Pipes burst, surprises lurk behind walls, contractors get sick, rehabbers get sick, weather happens. This is the stuff contingency budgets and plans were made for. The bigger question is, are you quick to adjust?
Flexibility and focus go hand-in-hand. Focus allows successful investors to keep an eye on the goal, while flexibility is how they find their way to that goal. A rehab project will hardly ever go the way you drew it up, yet you can still meet your deadline and your profit projections in spite of surprises.
Open-mindedness is a companion to flexibility. Successful investors stay open to new ways of doing things while remaining discerning when deciding what to change.
There will always be new building materials, new ways to market, and different ways to tackle stubborn problems that arise on the job site. When you remain open to hearing different opinions and learning new ways to do a job, your options are nearly limitless.

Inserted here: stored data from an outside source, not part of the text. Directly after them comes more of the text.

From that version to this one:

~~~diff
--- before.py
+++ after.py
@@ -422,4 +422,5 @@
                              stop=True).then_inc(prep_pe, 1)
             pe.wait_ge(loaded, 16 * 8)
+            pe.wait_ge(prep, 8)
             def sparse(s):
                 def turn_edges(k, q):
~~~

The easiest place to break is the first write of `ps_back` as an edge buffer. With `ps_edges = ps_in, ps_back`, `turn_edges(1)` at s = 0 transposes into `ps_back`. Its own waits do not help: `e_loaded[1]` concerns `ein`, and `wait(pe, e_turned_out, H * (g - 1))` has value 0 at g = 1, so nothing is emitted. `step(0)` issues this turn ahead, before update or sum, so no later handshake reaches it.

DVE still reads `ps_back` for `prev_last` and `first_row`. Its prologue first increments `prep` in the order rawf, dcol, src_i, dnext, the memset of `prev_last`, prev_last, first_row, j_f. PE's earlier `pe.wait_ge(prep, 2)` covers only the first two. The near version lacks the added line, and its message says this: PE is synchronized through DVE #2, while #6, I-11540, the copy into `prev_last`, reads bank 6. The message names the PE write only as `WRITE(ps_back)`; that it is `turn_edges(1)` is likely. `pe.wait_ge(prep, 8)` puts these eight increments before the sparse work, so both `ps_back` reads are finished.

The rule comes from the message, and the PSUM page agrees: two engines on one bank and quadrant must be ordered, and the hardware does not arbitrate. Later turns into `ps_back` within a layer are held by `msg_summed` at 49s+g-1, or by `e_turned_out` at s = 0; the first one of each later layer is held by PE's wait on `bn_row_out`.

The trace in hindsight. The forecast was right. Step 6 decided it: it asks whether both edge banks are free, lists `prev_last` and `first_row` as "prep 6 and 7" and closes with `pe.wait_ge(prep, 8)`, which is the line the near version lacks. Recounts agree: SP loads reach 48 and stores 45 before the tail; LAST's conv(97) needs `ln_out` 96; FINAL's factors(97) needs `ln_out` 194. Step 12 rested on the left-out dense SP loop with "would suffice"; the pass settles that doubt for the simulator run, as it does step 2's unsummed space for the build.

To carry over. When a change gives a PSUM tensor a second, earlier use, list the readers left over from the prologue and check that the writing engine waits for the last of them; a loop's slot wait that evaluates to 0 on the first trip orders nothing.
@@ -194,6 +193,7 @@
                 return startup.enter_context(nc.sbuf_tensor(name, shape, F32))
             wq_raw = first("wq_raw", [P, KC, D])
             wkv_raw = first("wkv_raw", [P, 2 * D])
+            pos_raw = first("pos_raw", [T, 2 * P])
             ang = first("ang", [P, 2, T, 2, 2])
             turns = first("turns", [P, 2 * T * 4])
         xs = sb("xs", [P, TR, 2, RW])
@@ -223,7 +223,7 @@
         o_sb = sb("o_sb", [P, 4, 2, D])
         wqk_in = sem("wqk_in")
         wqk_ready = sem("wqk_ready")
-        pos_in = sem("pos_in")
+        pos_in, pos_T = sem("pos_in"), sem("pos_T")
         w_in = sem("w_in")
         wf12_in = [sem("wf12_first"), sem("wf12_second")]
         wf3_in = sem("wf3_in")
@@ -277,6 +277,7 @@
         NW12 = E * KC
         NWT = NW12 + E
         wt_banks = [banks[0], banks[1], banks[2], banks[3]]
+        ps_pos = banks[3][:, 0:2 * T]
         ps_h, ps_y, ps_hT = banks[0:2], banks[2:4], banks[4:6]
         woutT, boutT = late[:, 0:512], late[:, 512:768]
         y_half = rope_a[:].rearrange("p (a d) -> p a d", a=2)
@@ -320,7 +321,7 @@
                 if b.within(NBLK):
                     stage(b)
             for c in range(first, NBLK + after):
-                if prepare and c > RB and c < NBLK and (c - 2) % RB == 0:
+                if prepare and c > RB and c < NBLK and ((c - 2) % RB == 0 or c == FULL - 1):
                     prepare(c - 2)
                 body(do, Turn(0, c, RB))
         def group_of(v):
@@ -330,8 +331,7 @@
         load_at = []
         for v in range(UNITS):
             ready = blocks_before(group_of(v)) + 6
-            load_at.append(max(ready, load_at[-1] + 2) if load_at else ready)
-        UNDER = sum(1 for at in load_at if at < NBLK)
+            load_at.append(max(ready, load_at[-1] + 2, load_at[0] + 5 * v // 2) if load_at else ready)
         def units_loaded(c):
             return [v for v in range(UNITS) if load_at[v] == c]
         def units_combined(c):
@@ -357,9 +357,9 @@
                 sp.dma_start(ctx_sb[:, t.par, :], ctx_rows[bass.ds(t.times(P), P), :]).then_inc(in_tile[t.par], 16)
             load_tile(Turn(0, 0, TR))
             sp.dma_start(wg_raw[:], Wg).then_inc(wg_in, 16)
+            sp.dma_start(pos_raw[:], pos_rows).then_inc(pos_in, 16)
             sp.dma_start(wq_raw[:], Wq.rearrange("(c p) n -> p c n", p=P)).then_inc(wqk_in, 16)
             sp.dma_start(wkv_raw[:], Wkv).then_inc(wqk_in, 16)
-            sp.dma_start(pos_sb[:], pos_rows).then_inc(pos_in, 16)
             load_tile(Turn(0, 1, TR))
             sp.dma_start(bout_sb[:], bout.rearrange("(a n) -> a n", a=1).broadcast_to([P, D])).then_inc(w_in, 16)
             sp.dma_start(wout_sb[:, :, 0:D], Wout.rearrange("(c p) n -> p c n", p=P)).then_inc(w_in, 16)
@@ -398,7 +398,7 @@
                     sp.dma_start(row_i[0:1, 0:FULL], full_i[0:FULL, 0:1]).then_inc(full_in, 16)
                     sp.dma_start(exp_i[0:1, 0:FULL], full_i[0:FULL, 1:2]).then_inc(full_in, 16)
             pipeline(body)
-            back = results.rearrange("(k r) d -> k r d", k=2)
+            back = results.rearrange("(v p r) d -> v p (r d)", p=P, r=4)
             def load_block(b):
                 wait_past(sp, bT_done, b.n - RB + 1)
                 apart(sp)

Another way to phrase this is, top investors are lifelong learners. They read, listen to podcasts, speak to experts, and network with smart and savvy people.
“Humble” doesn’t mean self-deprecating or under-valuing one’s worth. It’s more of an honest assessment of one’s skills and a willingness to recognize that others may be better in certain areas.
Humility is also a form of confidence. Elite investors are so confident in their own abilities that they don’t feel threatened by others. They have no (or few) qualms about recognizing others’ skill sets.
The best investors (and entrepreneurs) surround themselves with people who fill in the gaps. When you recognize your own areas of weakness, you can find people who excel in those areas and create a formidable team.
Find good contractors, bookkeepers, and site managers — anywhere it fits the budget and the project, surround yourself with people who are smarter than you.
Elite investors don’t stop and start, quit and begin again, or chase the latest shiny object and trend.
The best investors choose a strategy and focus on it. Whether it’s single-family flips, multi-family rentals, commercial … they stick with it. Many investors add layers to their portfolios, but not before mastering one at a time.
The best in any field also put in consistent effort, showing up day in and day out, regardless of what else is happening.
“Mindset” is a word that gets used a lot, but it’s a good way to summarize the thread that runs through all of the above traits and habits. Mindset drives everything, from people skills to consistency.
Mindset fuels confidence and focus, and it’s what helps investors know, without a doubt, that they’ve got a good plan in place. And dreams with execution are what set the elite investor apart from the rest.